Wednesday, June 13, 2012

Mars: Analyzing Layers of History

Gale Crater Landing Site - Mars
On August 5, 2012, NASA hopes to land the most robust rover ever, the Mars Science Laboratory (MSL), nicknamed Curiosity, inside the ellipse drawn on the graphic to the left (click to enlarge).

 The graphic detail is of Gale Crater, on the planet Mars.

The mountain inside the crater was not likely formed by the meteorite impact billions of years ago, rather it was more likely formed later by layered deposits over eons of time, most likely when water covered both the crater as well as the area around the crater.

Gale Crater - Overhead View
The graphic photo to the right (click to enlarge) is another view of the crater, also containing the ellipse shaped landing zone (at about 11 o'clock just inside the crater rim).

That landing zone has been shrunk to a much smaller target area recently, because the landing software has been improved, tested, and uploaded to Curiosity.

This photo clearly shows that the mountain area that will be studied is not in the center of the crater.

After the MSL Curiosity lands safely, is checked out, then begins its journey, it will eventually try to follow canyons uphill toward the top of the mountain.

Along the way up the mountain, it will sample layers of deposited material, analyzing them for both their mineral content, as well as indications of how those minerals were deposited.

The scientists conducting the analysis will be able to determine if the material was laid down in water, the salinity and acidity of that water at the time, as well as general environmental conditions that changed the layers over vast amounts of time.

Furthermore, the clay materials near the lowest elevations will be analyzed for organic materials as well as signatures of microbial or other life forms:
"This may be one of the thickest exposed sections of layered sedimentary rocks in the solar system.

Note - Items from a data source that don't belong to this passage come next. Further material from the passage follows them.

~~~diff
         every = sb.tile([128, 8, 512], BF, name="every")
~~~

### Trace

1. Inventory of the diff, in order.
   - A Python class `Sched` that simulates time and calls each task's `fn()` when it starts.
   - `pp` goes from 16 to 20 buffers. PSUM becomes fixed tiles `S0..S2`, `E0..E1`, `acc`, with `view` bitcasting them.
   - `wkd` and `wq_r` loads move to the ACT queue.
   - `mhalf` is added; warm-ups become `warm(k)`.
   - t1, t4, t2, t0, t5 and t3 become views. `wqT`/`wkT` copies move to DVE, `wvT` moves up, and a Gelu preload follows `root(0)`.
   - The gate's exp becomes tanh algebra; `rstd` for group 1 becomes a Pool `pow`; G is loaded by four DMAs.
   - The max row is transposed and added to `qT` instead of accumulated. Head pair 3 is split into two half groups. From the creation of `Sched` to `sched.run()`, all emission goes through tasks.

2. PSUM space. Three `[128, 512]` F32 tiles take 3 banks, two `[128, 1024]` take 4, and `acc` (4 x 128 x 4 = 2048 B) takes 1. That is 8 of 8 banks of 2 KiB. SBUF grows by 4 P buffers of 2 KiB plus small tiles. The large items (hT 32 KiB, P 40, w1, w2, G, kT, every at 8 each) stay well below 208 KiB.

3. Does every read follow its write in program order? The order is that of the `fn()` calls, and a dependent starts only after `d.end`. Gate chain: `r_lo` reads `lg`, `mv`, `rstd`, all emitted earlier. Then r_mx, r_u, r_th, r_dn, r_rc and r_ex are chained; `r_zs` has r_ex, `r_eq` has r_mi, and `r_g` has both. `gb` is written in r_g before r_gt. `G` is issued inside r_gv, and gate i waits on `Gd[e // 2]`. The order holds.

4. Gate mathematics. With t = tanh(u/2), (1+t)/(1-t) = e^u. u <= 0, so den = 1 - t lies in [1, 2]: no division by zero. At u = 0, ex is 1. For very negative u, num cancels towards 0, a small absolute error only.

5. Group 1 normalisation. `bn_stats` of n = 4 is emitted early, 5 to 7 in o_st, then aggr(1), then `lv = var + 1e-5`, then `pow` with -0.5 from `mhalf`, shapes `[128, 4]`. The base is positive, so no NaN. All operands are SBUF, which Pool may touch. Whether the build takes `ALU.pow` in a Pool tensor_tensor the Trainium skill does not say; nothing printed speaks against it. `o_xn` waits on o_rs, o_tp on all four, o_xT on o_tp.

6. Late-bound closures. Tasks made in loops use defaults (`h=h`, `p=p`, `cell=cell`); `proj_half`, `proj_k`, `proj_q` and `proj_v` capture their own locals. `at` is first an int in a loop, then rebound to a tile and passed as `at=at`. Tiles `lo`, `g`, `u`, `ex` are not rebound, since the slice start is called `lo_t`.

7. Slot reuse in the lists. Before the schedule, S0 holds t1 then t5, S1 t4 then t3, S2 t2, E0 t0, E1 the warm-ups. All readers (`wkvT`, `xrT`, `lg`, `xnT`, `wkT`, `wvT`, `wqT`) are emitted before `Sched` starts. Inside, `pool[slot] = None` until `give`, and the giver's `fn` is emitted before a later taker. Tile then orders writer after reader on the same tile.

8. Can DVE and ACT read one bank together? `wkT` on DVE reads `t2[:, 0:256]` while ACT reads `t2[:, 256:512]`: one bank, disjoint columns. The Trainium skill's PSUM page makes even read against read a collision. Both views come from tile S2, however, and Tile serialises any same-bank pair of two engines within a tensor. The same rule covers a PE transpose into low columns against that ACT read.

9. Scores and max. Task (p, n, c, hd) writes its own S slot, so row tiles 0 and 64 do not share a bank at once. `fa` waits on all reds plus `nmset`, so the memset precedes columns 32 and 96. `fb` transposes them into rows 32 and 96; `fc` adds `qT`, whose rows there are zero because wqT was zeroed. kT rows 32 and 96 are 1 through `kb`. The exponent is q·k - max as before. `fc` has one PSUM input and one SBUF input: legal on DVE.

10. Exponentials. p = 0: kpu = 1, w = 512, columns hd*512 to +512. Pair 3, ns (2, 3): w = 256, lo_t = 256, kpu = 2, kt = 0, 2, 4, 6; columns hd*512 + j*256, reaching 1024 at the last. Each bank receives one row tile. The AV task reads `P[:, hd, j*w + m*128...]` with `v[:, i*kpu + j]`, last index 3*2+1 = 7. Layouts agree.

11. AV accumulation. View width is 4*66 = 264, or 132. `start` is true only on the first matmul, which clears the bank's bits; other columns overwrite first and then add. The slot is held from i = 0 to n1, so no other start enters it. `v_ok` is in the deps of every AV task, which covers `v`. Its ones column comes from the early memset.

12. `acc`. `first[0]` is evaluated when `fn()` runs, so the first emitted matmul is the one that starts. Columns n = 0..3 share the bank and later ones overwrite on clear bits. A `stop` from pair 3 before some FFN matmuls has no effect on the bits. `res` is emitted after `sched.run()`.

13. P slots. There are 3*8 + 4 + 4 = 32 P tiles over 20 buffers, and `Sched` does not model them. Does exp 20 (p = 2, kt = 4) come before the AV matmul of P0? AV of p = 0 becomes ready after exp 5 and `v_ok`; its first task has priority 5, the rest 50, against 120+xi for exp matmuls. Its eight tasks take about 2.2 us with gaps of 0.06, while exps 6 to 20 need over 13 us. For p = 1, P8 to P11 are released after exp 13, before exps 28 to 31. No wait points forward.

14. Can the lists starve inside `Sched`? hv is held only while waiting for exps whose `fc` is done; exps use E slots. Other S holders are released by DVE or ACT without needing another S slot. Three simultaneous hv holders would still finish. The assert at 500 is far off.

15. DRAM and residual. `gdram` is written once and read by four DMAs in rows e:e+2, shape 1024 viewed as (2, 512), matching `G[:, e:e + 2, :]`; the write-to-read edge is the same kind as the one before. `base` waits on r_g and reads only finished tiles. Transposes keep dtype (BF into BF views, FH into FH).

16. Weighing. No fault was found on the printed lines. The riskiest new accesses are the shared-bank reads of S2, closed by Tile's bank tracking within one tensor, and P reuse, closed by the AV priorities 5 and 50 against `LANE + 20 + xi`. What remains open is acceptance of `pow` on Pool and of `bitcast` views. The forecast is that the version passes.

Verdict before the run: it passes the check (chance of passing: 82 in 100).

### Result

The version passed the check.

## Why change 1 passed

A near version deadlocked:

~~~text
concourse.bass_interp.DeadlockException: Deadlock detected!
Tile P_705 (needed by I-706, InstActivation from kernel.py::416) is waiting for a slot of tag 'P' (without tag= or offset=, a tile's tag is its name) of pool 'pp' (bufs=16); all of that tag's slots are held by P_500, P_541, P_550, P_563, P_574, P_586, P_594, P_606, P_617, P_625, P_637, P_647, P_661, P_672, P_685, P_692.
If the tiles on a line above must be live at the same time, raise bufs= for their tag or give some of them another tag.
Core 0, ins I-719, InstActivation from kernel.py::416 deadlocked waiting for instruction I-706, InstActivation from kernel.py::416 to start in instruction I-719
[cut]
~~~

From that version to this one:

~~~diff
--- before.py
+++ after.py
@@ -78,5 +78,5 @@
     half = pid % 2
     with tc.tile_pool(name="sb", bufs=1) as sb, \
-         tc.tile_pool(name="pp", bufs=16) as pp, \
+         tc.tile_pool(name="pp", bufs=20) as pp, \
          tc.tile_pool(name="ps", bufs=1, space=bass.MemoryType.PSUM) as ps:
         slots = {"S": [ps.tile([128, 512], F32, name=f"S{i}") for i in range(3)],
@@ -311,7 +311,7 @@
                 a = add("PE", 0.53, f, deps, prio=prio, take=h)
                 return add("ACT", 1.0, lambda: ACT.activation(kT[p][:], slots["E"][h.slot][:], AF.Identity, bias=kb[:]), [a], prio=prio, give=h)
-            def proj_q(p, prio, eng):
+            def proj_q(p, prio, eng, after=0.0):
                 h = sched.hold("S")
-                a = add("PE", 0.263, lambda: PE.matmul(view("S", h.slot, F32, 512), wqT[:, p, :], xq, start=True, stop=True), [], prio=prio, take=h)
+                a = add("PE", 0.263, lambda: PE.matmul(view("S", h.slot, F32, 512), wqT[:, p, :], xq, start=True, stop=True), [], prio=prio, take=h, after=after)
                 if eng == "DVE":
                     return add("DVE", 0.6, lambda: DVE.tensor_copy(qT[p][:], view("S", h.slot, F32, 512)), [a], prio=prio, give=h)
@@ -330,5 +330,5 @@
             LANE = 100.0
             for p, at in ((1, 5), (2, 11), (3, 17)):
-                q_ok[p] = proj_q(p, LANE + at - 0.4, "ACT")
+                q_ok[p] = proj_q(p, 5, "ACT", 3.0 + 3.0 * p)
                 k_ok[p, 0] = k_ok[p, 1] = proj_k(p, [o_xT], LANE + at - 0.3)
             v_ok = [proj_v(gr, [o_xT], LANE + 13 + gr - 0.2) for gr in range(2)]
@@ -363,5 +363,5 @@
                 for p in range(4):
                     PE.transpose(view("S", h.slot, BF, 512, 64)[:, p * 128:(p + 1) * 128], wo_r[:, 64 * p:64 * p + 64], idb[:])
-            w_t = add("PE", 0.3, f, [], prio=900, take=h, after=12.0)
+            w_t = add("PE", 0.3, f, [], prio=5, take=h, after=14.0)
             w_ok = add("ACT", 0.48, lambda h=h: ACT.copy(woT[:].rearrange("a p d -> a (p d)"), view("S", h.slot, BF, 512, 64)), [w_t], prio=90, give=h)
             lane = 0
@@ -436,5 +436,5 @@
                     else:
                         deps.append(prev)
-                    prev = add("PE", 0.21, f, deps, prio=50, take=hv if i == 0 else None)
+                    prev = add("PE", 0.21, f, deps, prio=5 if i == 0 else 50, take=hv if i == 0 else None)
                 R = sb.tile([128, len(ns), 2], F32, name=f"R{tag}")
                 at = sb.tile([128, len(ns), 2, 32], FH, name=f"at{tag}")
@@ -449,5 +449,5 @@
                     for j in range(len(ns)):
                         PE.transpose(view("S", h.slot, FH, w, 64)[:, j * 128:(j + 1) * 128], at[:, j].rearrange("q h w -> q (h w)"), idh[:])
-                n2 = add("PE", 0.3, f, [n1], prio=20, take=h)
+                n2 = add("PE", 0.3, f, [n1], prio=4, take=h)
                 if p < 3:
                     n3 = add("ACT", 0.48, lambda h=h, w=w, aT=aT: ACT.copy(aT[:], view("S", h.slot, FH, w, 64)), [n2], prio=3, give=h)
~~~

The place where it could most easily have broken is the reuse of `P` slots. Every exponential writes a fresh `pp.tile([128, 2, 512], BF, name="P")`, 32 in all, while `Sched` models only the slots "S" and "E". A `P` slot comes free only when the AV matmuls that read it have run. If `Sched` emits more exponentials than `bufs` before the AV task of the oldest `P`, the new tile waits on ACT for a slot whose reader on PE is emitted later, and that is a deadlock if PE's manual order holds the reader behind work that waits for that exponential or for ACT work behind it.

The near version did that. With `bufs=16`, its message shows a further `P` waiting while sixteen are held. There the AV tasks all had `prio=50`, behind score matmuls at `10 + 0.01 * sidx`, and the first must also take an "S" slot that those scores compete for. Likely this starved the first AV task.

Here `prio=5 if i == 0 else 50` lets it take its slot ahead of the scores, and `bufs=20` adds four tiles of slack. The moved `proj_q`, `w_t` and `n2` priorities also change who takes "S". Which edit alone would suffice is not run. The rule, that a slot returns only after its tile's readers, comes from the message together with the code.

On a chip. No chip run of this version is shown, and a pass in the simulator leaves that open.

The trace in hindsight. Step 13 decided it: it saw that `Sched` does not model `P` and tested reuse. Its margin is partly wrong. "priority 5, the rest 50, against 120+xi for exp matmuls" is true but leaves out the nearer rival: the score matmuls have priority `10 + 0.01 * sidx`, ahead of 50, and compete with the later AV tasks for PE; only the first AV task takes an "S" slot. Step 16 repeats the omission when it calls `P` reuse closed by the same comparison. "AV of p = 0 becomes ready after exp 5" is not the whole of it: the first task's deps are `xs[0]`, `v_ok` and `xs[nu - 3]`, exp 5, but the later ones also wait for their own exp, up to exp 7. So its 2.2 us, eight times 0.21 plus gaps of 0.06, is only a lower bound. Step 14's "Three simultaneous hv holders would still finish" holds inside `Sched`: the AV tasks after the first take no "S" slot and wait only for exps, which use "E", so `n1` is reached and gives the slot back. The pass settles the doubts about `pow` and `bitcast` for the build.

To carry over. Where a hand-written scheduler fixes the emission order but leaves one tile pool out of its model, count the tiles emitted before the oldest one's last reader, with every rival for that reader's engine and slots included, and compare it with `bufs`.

The rock record preserved in those layers holds stories that are billions of years old -- stories about whether, when, and for how long Mars might have been habitable."
(Strange Attraction ... Gale Crater). One of the main interests Dredd Blog has is the source of the microbial fossils found in meteorites that originated on Mars but later crashed into the Earth.

Some of them have been analyzed by NASA scientists who have concluded that the fossils inside those meteorites are organic, microbial life, which came from Mars.

That is a controversial issue at this time, however, there is a chance that the Curiosity rover will be able to add to the data upon which the controversy is based.

Another controversial issue is the Exploded Planet Hypothesis which says that a planet located between Mars and Jupiter exploded.

It generated meteors which led to cratering on other planets and moons when those meteors became meteorites.

When that planet exploded it left asteroids and comets as residue and debris.

Anyway, the analysis of strata layers on Mars, when compared to eventual analysis of strata layers on Phobos and on the asteroid Vesta, may provide some sort of syncronization that could help to solve these controversial issues.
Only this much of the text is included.